◆ **WHAT THE TASK REQUIRES**
For the entries below, print exactly the lines between the line holding "return t, n.psum[:, bank, 0:NT" and the line holding "range(NT // GROUP)]", inclusive, and nothing else.

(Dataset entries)
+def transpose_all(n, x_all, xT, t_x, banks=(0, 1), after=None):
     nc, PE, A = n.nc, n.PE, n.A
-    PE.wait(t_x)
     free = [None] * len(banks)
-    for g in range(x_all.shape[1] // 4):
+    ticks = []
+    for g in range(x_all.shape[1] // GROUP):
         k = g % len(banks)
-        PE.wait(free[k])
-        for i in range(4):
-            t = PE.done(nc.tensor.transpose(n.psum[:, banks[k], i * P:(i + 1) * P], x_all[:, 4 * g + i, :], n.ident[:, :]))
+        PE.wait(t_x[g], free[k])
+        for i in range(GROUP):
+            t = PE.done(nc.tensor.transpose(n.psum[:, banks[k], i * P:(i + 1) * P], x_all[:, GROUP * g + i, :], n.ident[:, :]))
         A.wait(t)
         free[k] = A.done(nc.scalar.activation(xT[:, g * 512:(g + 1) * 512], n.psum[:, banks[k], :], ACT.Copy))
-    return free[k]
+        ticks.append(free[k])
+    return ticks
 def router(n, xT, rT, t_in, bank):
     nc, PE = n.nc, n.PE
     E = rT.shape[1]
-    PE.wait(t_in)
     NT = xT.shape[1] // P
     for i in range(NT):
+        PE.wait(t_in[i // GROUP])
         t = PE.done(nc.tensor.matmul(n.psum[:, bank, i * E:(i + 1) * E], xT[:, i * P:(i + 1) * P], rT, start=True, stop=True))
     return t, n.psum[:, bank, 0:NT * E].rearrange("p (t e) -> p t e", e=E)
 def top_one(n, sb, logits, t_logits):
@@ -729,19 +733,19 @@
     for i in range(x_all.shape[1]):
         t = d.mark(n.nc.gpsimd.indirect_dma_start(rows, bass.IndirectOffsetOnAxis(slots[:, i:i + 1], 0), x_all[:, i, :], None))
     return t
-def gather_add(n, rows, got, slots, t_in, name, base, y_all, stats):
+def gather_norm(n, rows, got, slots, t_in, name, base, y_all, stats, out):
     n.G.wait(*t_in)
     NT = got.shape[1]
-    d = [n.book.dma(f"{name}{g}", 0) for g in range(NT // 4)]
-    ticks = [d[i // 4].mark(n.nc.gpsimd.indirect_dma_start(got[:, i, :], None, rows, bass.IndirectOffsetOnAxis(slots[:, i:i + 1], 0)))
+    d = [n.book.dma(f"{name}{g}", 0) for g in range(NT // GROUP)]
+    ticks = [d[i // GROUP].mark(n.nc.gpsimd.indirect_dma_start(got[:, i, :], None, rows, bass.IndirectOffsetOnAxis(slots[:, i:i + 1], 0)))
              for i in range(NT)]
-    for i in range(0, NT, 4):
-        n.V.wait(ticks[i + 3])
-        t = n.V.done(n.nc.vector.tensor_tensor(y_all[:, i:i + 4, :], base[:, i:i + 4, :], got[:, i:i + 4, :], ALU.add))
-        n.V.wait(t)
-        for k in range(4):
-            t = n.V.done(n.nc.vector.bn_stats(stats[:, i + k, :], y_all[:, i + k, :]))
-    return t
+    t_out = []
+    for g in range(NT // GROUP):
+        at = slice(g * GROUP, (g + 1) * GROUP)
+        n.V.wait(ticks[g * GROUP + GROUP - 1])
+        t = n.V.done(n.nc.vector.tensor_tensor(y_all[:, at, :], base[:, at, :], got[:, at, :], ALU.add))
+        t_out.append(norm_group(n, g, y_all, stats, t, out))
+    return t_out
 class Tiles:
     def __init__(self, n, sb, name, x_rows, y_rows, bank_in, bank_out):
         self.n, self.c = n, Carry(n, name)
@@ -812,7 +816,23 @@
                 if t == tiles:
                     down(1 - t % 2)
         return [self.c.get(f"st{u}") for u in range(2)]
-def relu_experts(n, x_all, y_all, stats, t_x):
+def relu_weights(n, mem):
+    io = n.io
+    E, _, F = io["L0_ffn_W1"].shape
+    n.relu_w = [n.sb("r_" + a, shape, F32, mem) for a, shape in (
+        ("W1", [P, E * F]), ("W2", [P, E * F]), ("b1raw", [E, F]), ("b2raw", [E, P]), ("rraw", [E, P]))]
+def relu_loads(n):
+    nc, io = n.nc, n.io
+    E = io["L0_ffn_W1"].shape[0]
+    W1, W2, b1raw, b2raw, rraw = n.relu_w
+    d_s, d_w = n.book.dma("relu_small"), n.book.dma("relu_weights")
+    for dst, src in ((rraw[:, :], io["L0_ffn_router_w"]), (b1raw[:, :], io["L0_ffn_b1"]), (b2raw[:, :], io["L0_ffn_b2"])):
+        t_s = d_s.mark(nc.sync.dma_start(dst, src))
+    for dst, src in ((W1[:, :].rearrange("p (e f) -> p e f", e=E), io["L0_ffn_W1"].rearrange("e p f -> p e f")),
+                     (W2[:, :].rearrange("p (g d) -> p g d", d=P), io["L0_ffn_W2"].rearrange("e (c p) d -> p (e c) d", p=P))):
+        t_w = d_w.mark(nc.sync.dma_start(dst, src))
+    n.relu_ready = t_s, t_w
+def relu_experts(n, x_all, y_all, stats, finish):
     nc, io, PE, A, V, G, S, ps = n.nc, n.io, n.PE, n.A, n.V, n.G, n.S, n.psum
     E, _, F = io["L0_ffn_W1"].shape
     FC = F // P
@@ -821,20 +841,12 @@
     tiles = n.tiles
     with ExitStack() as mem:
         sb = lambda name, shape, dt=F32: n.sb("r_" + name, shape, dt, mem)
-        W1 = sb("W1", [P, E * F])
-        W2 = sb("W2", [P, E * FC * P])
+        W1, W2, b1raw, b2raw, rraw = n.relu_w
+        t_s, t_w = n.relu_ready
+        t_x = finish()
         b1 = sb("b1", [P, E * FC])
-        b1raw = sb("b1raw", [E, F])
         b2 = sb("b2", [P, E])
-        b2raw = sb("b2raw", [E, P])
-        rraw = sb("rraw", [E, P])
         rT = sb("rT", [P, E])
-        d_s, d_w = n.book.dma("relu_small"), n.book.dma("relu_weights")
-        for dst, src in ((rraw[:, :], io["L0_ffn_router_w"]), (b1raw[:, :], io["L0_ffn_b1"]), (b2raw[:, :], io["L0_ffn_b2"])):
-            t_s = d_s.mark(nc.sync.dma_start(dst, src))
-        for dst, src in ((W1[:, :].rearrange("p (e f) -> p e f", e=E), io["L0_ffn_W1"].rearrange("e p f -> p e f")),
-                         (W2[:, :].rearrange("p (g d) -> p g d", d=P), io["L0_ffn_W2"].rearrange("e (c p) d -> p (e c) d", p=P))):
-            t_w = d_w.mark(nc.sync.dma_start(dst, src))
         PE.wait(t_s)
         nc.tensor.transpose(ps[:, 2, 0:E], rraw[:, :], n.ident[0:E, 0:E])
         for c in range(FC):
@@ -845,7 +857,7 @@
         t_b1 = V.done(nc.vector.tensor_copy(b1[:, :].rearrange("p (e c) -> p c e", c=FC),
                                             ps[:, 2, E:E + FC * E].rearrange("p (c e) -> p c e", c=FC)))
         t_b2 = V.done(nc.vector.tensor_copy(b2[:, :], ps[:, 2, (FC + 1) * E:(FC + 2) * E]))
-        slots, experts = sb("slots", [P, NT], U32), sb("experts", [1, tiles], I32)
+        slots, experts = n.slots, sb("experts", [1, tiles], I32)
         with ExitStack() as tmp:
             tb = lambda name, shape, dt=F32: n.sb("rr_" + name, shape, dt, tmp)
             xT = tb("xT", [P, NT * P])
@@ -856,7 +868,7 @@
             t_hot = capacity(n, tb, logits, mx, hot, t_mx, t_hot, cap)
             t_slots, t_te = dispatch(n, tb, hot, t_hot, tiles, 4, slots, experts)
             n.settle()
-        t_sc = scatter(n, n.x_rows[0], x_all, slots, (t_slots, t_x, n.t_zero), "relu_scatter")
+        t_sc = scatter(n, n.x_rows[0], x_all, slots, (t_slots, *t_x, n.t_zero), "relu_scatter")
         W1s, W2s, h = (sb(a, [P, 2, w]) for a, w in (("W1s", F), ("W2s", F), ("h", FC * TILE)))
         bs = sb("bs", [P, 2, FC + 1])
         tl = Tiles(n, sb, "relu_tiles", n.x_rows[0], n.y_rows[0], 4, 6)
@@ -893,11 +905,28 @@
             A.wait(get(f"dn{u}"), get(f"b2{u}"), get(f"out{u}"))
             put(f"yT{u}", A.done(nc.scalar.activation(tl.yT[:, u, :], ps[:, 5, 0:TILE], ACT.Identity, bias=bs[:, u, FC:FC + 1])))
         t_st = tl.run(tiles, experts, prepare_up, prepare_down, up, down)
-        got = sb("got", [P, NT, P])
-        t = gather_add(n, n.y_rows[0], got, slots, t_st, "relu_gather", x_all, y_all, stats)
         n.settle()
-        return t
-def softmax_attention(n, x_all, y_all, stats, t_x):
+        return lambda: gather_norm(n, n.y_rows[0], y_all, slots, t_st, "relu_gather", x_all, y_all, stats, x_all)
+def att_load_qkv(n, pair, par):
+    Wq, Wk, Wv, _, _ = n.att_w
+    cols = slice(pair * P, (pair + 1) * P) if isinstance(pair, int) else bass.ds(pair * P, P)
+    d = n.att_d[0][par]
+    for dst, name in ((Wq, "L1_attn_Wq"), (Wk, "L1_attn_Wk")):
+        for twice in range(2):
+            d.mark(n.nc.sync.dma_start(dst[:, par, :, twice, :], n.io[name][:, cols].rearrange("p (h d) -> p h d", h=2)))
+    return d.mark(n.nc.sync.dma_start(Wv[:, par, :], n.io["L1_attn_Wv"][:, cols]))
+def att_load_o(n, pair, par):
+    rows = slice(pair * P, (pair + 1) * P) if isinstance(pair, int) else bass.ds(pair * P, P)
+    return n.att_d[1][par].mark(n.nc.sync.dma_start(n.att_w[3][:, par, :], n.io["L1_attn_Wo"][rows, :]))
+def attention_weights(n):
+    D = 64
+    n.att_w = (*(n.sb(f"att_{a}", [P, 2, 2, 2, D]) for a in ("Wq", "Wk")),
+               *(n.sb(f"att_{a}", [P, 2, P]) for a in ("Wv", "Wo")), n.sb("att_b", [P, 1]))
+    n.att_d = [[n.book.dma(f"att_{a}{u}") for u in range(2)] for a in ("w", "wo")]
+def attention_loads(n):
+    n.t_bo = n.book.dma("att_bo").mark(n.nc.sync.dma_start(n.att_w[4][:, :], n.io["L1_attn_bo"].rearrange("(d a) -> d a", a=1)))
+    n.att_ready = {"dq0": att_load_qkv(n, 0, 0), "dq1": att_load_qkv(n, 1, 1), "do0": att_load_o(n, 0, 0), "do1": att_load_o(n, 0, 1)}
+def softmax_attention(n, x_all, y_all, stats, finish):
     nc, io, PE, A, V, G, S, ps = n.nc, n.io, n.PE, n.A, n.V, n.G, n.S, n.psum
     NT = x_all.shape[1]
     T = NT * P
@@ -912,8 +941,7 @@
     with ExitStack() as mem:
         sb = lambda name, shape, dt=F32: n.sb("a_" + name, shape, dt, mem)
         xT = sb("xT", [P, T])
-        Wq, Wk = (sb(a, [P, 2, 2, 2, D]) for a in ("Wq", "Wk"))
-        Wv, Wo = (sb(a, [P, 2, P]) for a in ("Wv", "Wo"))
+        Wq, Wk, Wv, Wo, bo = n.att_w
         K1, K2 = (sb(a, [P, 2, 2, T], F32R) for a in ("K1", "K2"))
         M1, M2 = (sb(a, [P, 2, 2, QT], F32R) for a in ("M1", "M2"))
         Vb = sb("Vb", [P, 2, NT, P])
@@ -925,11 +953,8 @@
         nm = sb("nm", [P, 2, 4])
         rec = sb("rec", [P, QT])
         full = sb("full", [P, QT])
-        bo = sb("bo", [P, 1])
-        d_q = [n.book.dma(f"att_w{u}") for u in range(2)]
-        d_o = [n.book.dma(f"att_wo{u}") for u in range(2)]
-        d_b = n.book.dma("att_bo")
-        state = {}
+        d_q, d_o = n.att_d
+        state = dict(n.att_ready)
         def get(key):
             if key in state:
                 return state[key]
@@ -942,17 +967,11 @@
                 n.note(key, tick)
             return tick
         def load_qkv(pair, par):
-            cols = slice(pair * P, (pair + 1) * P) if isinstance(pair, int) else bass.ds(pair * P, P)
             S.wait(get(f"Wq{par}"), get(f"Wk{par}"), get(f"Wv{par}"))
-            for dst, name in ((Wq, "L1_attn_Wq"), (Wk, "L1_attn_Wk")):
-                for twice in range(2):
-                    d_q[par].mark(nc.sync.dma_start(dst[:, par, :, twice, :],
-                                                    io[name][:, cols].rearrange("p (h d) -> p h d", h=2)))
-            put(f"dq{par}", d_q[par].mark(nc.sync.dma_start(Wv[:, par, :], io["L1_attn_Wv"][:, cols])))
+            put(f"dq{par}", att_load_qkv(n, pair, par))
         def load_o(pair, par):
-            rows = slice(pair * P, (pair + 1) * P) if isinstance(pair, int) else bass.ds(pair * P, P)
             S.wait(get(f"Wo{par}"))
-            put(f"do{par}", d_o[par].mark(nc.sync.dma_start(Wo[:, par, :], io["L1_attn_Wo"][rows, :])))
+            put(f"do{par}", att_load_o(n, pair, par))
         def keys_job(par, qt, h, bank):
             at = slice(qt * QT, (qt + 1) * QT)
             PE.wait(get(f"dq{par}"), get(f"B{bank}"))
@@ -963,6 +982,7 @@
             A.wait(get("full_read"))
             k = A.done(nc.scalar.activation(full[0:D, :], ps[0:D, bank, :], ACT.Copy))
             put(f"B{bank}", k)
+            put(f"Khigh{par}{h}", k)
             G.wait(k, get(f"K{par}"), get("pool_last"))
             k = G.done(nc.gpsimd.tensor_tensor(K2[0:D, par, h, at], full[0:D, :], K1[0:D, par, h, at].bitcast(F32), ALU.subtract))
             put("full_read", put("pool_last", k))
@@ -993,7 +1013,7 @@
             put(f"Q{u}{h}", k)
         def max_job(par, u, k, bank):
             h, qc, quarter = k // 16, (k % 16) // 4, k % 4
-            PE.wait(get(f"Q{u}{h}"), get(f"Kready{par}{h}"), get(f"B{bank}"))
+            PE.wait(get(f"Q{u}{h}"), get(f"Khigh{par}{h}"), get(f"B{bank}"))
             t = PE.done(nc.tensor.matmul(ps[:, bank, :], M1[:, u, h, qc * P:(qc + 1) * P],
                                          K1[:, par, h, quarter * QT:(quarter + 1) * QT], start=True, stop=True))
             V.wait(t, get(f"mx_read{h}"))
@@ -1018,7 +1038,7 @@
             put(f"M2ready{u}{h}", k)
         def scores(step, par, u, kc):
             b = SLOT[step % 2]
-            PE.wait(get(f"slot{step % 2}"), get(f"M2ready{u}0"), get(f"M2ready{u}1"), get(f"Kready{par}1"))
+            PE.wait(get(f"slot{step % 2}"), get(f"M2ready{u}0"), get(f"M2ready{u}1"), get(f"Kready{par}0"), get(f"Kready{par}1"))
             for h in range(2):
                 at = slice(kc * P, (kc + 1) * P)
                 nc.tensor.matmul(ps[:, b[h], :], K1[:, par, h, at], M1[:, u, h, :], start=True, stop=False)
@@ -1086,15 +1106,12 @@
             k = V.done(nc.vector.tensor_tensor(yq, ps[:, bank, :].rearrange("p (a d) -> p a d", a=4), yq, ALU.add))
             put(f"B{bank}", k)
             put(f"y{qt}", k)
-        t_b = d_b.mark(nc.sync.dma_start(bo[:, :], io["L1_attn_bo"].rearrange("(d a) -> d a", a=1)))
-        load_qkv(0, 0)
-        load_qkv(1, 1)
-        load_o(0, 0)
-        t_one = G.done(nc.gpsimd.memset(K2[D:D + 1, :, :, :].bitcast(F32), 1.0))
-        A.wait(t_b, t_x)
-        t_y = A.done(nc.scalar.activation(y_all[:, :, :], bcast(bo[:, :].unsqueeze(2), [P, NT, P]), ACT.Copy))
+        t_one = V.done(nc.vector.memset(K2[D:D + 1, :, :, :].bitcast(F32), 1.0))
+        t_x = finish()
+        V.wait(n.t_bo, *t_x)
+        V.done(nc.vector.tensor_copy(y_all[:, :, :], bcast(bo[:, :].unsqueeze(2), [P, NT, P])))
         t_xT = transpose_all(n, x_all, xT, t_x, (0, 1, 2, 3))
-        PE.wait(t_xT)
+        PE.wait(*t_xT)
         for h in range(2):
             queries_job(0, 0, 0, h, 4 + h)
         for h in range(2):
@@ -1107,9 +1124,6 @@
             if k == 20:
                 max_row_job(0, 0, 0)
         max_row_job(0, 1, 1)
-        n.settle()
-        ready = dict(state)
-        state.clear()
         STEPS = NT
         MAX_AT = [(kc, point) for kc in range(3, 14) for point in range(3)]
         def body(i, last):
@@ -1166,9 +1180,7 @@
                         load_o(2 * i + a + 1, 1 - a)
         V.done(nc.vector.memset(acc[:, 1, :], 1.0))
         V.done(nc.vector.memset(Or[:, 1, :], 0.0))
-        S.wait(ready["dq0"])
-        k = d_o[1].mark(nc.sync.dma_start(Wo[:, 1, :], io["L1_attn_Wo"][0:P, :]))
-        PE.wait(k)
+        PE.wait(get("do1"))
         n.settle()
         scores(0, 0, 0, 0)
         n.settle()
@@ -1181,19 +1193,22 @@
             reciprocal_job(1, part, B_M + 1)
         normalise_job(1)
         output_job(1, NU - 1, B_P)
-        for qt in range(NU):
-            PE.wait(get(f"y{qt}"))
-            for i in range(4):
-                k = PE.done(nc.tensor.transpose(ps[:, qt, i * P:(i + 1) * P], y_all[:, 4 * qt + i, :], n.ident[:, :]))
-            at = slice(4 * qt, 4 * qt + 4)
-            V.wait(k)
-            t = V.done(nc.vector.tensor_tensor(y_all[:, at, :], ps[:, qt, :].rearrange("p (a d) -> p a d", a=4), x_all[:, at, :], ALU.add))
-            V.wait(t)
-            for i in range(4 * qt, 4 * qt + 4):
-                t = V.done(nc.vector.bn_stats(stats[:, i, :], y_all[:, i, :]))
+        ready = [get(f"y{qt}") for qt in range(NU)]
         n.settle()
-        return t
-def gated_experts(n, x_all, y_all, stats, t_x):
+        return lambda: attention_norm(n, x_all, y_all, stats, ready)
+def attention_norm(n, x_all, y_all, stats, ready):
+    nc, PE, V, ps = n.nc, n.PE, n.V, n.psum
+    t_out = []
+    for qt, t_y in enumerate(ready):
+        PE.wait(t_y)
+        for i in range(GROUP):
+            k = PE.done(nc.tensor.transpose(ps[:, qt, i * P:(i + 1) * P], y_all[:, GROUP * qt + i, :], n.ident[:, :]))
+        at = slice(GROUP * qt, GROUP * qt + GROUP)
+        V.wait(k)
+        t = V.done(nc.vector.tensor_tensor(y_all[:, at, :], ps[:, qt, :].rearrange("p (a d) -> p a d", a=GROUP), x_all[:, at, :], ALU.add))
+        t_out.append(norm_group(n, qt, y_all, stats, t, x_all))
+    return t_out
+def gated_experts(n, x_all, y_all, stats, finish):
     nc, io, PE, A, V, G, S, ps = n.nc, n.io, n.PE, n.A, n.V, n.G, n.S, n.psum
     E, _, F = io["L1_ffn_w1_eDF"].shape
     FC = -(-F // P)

◆ **RESPONSE BOX**
     return t, n.psum[:, bank, 0:NT * E].rearrange("p (t e) -> p t e", e=E)
 def top_one(n, sb, logits, t_logits):
@@ -729,19 +733,19 @@
     for i in range(x_all.shape[1]):
         t = d.mark(n.nc.gpsimd.indirect_dma_start(rows, bass.IndirectOffsetOnAxis(slots[:, i:i + 1], 0), x_all[:, i, :], None))
     return t
-def gather_add(n, rows, got, slots, t_in, name, base, y_all, stats):
+def gather_norm(n, rows, got, slots, t_in, name, base, y_all, stats, out):
     n.G.wait(*t_in)
     NT = got.shape[1]
-    d = [n.book.dma(f"{name}{g}", 0) for g in range(NT // 4)]
-    ticks = [d[i // 4].mark(n.nc.gpsimd.indirect_dma_start(got[:, i, :], None, rows, bass.IndirectOffsetOnAxis(slots[:, i:i + 1], 0)))
+    d = [n.book.dma(f"{name}{g}", 0) for g in range(NT // GROUP)]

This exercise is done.